Origins and development
Both genetic and environmental factors contribute to the development of psychopathy. Twin and adoption studies have shown that psychopathic traits are heritable. Many studies explore how candidate genes related to neurotransmitters such as serotonin or hormones such as oxytocin influence psychopathic traits, but there is no clear discrete set of genes that cause psychopathy.
Several areas of the brain have been found to be involved in the development of psychopathy. For example, abnormalities in the amygdala and hippocampus often occur in psychopathy. But the relation between psychopathy and brain development is complex and remains a subject of investigation.

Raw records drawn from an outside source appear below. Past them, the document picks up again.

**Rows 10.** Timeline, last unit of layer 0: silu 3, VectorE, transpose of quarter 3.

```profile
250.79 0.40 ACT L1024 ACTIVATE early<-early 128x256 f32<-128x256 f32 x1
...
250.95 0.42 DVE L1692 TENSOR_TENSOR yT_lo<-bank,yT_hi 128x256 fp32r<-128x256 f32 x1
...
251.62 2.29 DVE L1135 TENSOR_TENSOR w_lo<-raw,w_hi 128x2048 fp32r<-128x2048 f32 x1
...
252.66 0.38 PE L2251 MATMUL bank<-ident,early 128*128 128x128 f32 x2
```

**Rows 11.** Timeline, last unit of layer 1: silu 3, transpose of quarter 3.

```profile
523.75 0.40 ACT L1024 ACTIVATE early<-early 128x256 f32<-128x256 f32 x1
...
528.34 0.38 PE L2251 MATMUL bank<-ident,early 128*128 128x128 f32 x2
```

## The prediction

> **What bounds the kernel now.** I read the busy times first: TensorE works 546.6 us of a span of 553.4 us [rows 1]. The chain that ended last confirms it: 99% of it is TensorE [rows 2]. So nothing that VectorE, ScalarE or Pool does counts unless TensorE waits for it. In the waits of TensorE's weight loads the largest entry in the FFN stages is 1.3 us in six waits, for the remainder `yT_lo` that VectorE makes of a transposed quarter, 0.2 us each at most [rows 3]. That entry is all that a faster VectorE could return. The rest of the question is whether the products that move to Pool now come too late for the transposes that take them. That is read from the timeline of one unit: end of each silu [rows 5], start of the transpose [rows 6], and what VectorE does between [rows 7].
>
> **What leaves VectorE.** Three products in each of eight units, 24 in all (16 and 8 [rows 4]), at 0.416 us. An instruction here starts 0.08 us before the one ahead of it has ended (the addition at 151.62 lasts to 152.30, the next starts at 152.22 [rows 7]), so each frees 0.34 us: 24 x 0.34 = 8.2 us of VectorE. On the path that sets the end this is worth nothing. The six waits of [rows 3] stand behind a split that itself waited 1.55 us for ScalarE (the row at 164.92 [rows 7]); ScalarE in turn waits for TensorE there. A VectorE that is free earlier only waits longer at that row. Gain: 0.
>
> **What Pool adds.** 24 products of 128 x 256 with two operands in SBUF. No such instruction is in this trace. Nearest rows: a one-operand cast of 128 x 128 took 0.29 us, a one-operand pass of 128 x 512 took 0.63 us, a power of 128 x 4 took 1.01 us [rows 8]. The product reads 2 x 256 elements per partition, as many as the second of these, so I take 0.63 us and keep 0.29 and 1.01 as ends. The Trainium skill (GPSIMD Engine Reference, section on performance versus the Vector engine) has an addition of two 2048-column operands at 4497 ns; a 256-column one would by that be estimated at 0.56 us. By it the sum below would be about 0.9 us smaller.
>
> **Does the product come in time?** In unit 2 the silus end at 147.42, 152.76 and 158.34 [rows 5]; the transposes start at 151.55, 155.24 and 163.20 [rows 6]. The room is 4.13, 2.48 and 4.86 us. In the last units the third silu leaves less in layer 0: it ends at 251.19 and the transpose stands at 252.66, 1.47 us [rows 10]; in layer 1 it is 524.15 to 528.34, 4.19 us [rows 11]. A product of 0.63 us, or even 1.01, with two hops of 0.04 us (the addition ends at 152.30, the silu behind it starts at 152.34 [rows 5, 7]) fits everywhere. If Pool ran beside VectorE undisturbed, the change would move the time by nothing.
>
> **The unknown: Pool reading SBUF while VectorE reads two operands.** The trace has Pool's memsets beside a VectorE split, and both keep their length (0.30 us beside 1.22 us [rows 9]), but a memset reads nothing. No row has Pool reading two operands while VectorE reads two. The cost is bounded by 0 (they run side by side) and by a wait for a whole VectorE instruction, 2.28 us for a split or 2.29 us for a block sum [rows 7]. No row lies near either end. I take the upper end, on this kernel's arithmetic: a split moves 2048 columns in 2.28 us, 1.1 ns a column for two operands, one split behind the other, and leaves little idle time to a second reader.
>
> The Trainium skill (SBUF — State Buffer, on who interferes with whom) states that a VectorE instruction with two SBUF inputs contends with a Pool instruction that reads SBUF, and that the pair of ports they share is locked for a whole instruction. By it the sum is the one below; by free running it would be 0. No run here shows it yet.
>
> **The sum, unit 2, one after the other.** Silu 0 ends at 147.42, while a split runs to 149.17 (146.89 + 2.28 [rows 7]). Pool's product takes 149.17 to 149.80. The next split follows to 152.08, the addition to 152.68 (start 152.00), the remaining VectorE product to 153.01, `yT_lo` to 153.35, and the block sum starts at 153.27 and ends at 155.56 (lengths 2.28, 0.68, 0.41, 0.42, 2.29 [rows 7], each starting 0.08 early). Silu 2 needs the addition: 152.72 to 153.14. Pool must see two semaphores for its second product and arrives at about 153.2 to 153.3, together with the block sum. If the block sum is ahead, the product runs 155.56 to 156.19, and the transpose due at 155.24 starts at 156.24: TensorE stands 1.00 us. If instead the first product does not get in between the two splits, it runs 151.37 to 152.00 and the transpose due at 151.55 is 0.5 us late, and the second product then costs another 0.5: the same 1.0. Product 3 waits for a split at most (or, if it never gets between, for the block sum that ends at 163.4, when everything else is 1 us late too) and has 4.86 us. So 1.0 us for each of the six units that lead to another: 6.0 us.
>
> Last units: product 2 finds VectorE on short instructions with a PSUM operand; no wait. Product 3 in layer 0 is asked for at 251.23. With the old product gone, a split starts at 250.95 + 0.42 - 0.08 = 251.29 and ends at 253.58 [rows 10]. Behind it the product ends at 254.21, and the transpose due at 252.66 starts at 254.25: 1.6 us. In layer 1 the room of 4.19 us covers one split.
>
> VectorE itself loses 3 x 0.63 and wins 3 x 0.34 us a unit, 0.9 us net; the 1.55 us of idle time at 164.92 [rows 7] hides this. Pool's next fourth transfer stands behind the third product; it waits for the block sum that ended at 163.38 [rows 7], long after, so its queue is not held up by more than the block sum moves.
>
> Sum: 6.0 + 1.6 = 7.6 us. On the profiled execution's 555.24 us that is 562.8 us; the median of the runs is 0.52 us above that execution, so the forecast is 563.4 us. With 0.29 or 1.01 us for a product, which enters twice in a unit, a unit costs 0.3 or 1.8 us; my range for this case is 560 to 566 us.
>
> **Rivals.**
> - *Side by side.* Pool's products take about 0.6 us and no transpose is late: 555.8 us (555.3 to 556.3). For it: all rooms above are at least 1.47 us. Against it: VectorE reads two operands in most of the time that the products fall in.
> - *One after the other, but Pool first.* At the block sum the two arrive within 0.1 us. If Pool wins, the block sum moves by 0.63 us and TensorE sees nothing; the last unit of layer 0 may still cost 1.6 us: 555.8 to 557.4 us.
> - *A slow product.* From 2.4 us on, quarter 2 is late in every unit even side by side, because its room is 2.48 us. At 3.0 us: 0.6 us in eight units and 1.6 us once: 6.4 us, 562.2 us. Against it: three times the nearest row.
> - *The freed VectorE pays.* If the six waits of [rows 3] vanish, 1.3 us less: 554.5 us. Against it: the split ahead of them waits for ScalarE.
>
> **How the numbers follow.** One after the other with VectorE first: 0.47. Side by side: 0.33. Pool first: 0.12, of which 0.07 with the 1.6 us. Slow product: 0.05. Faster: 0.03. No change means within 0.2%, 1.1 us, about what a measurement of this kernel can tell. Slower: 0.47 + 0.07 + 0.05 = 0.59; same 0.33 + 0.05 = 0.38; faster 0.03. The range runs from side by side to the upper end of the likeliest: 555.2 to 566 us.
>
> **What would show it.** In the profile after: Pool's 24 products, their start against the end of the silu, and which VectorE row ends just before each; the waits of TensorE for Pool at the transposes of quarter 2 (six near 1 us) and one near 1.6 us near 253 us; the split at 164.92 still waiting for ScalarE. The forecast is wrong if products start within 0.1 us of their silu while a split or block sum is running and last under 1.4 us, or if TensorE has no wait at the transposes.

A child’s home and social environments can have a major influence on the development of psychopathic traits. Growing up in a traumatic or stressful setting and being subject to harsh discipline or abuse have been correlated with increased levels of psychopathic behaviour. In contrast, growing up in a consistently warm environment with positive reinforcement can effectively extinguish some antisocial tendencies predicted by heredity.
Treatment
Psychotherapy, such as cognitive behaviour therapy, is often used to treat adults suffering from psychopathy. However, many psychologists consider the disorder to be extremely resistant to treatment. The current consensus is that the best way to treat it is to identify psychopathic tendencies in childhood, at which point intervention may be able to mitigate those tendencies and thus prevent psychopathic behaviours later in life.